The RIM patent also underscores the importance of targeted, relevant ad content. “Advertising may only be effective if the user is interested in the content and can become a nuisance if the user is overwhelmed with too much content, or content that may be deemed inappropriate or irrelevant… On a mobile device, although the user may have access to such broadcast content and may be able to access particular media, various other uses of the mobile device may command the user’s attention at various times during a given day. As such, advertising on a mobile device can be more challenging than simply associating generic advertising content with a given medium.”

For more on the RIM mobile advertising patent:
- read this MobileSyrup.com article

Google rumored to introduce new mobile search ad format

January 29, 2010 By: vio Category: Contents, Mobile

Google is reportedly poised to debut a new mobile search-based advertising initiative targeting the smartphone segment. Citing a source familiar with the matter, The Wall Street Journal reports the Google ads will more closely integrate mobile search results with advertiser information and user location–e.g., users who search for “pizza” will see an ad featuring a click-to-call number for a nearby pizzeria.

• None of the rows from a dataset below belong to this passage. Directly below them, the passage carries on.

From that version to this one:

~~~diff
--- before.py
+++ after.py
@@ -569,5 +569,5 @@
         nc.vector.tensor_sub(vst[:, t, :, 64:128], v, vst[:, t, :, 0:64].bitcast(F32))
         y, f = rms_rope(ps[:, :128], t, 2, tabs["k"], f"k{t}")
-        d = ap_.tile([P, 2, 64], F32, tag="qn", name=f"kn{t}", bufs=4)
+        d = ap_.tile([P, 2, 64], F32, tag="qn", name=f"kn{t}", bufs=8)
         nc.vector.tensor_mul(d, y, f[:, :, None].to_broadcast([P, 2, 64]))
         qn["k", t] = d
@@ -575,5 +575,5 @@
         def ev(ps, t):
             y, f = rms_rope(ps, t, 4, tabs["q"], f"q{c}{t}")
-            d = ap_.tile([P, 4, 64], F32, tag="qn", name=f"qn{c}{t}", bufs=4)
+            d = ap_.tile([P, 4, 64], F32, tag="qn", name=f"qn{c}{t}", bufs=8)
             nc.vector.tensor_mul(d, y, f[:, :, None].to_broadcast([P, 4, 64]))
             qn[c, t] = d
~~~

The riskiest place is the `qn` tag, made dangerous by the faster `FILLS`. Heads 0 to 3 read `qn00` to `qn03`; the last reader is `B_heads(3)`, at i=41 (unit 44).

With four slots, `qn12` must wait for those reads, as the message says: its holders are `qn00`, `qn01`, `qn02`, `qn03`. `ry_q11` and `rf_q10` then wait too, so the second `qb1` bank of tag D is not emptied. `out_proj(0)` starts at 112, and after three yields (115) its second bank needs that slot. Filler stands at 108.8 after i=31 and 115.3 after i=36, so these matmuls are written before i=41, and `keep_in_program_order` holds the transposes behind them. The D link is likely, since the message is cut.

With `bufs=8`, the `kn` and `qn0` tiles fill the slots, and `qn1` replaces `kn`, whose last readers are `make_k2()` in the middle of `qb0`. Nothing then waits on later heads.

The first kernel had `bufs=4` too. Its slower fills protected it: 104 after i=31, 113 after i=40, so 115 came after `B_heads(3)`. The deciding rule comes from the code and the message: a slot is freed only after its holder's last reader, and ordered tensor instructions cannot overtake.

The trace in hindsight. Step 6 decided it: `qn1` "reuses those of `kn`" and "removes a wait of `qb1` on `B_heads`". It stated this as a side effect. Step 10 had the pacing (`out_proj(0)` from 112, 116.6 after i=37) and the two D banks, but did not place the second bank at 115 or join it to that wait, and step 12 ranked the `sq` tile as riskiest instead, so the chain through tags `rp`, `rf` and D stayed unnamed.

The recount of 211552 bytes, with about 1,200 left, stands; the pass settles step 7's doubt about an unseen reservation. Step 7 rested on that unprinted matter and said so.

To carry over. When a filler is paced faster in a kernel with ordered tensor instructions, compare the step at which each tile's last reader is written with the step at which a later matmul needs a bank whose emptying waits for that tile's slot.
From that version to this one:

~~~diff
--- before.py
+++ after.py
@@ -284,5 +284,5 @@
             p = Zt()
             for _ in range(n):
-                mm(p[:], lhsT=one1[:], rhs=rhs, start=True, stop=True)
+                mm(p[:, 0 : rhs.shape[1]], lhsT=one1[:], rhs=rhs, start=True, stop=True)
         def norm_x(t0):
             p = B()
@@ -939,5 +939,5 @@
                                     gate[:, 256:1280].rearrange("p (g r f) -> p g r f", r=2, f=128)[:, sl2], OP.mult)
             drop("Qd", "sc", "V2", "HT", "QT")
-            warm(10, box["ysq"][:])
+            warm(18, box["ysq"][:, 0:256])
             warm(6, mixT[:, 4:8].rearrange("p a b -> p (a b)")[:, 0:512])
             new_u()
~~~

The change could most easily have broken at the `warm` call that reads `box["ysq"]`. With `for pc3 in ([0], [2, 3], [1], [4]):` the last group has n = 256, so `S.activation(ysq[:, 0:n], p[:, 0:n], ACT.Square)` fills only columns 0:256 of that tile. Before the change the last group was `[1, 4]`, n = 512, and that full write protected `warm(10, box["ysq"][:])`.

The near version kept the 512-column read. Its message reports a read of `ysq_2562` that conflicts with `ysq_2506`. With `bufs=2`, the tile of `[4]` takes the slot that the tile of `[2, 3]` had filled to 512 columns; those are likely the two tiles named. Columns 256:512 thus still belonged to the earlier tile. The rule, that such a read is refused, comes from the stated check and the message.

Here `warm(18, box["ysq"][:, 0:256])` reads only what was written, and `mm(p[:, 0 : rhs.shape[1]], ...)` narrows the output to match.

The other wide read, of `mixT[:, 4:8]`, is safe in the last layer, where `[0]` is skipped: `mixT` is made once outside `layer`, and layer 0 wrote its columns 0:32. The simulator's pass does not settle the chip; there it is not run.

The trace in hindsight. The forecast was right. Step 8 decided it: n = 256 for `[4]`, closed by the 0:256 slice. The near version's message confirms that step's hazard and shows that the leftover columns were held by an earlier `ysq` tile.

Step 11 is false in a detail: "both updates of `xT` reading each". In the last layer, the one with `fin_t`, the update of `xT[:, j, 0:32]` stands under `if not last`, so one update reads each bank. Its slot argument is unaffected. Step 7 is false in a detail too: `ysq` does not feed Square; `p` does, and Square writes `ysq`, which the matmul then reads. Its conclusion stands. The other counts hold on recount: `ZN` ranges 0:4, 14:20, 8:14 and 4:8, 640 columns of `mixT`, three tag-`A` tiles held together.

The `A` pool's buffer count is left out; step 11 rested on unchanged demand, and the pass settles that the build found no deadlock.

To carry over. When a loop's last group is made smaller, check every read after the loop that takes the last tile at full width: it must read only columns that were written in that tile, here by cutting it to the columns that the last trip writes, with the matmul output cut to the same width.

In a recent interview with the Journal, Google CEO Eric Schmidt said the mobile advertising industry’s growth will take time. “It’s probably the case that the real impact on mobile [advertising] will come from products that aren’t yet built,” Schmidt said, citing emerging opportunities, like augmented reality software, which offers consumers additional information about what their phone is pointing at. Schmidt has long been bullish on the promise of mobile advertising, contending in 2008 that “Over time [Google] will make more money from mobile advertising. Not now, but over time.”